Coast Trail then does what Coast Trail does best: it rollercoasters along the rim of the continent, trading shade for sea air, forest hush for surf-thunder, and back again. Along the way, you’ll glimpse the chain of lakes that make up this accidental “Lake District,” each tucked into folds of faulted terrain. The payoff is Alamere Falls, one of California’s rare tidefalls-a creek that runs out of options and swan-dives straight over the sea cliffs onto the beach. It’s part hydrology lesson, part standing ovation.
The fault-scattered lakes are stars in their own right. Bass Lake, tucked into a bowl of Douglas-fir, is the classic linger spot: a flat rock, a sandwich, and the noble intention to “just test the water” that somehow becomes a brisk swim. Pelican Lake, triangular and wind-ruffled, announces that you’re nearing the big show. Even the tiny ponds along the way do their best mirror trick, flashing back ragged slices of sky.

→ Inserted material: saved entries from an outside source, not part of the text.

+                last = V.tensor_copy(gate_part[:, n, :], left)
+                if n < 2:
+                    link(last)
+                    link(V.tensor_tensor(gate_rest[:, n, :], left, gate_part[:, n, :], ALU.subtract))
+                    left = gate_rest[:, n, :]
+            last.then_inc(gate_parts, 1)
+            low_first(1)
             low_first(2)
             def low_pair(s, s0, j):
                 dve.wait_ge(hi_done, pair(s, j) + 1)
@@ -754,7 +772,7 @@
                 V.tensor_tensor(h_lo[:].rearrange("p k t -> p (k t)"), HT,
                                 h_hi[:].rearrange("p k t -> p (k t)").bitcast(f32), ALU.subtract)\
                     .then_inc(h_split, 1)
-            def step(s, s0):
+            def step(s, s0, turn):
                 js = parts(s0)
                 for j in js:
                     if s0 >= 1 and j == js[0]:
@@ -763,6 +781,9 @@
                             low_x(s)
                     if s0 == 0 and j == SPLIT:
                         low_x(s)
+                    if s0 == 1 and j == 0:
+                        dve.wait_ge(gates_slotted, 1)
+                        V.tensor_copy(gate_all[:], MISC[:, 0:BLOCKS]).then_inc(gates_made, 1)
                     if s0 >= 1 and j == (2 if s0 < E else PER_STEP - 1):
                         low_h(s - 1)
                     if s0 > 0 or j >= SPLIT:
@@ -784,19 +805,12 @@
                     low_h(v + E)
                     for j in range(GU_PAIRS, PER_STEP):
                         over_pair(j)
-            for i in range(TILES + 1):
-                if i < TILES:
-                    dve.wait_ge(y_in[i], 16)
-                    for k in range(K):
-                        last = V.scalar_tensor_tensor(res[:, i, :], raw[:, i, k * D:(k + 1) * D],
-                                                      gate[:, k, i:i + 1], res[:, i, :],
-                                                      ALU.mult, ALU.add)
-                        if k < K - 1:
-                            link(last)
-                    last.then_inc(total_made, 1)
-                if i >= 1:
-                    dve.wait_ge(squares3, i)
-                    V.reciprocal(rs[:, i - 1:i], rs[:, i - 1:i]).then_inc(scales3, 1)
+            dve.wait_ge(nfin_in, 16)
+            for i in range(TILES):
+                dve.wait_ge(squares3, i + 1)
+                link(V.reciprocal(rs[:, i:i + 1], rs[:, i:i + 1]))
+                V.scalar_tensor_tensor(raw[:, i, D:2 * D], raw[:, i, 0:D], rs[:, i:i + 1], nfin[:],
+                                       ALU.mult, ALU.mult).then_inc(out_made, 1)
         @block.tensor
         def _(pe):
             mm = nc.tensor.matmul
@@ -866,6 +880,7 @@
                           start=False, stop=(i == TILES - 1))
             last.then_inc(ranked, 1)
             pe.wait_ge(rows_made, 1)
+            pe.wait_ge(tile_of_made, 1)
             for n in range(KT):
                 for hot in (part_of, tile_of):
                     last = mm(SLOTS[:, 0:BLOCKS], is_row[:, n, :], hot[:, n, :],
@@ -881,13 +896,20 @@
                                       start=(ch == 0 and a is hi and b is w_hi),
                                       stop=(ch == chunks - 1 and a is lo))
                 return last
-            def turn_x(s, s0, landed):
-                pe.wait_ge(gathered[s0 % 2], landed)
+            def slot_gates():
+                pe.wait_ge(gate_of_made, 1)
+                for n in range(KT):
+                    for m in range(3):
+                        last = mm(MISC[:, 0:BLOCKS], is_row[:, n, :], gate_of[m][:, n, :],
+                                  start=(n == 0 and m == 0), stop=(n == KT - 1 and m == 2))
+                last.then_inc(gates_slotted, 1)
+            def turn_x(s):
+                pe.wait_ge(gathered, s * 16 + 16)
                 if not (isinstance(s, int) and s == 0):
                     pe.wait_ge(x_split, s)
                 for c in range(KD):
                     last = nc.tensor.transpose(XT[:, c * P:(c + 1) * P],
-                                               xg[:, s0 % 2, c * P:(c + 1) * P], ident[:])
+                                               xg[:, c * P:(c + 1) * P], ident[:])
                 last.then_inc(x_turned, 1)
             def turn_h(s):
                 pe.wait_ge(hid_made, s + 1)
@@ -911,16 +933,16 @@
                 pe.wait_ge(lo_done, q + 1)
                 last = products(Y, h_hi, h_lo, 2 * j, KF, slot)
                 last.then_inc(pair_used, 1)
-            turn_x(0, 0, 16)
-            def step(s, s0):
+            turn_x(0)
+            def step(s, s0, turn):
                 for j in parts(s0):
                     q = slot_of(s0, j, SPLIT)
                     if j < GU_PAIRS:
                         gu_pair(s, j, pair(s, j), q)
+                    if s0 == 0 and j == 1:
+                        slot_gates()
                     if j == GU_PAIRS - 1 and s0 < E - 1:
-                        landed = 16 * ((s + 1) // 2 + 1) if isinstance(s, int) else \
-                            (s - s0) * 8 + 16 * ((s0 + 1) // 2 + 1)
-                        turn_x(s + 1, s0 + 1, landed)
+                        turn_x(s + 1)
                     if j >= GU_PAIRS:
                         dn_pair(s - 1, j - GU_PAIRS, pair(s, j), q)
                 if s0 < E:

Flora keeps things interesting. Spring produces a wildflower parade-foxglove, lupine, paintbrush, morning glory-while the trail edges smell of black sage and coyote brush. Eucalyptus groves sigh and creak above you; below, brown pelicans draw long lines across the air like slow-moving punctuation. In winter, storm swell turns the bluffs into a theater of white spray; in summer, fog braids itself through the headlands and makes every overlook feel discovered.
Reaching Alamere Falls, you’ll join fellow pilgrims in a kind of outdoor theater-everyone gazing at the cascade that seems too cinematic to be real. Alamere Creek threads through willow thickets, gathers itself, and commits to the leap. Most hikers admire the falls from the upper ledge-a natural balcony beside the cataract where you can feel the mist on your face and hear the ocean swallow the last of the creek. Some descend to the beach for the upward-looking view; I prefer to keep my drama in the scenery, not in my footing. Either way, the finale is the same: fresh water doing a last, luminous curtain call.
Options abound. Turn back the way you came for the full “lakes-and-falls” duet, or push on to Wildcat Camp, where Ocean and Wildcat Lakes share the stage with wind-bent grasses and a long ribbon of sand. On this outing the destination is wonderful, but the through-line is the coast itself-faulted, folded, flowered, and forever performing.
From Stinson Beach, drive 4.5 miles north and take the turnoff (Olema-Bolinas Road) to Bolinas. At Mesa Road, turn right and travel 4.5 miles to trailhead parking at road’s end.
Climb the staircase and join Coast Trail as it rises through eucalyptus, then contours the bluff edge with big Pacific views. In spring the margins pop with wildflowers; year-round the surf soundtrack keeps time. After roughly 1 mile, the trail dips into a gully, climbs back to the bluffs, and repeats the rhythm-Point Reyes’ version of interval training.
At 2.25 miles pass Lake Ranch Trail; in another 0.7-mile reach Bass Lake under Douglas-fir-prime time for a snack stop. Continue north as Coast Trail leaves the woods for scrub, serving up views of triangular Pelican Lake. Around 3.5 miles an unsigned spur heads west toward Double Point (seals often haul out there); a short distance beyond, a signed spur leads to Alamere Falls.
Follow the spur beside willow lined Alamere Creek to the brink of the tidefall. Most hikers enjoy the top-down view from the rocky platform; if you choose to reach the beach, cross the creek only in safe conditions and use extreme care on the informal descent-tides and footing rule the day.
Return to Coast Trail and either retrace your steps or continue north to Wildcat Camp, looping past Ocean and Wildcat Lakes before heading back. Whichever you choose, leave time to dawdle on the bluffs; this is a hike that rewards unhurried eyes.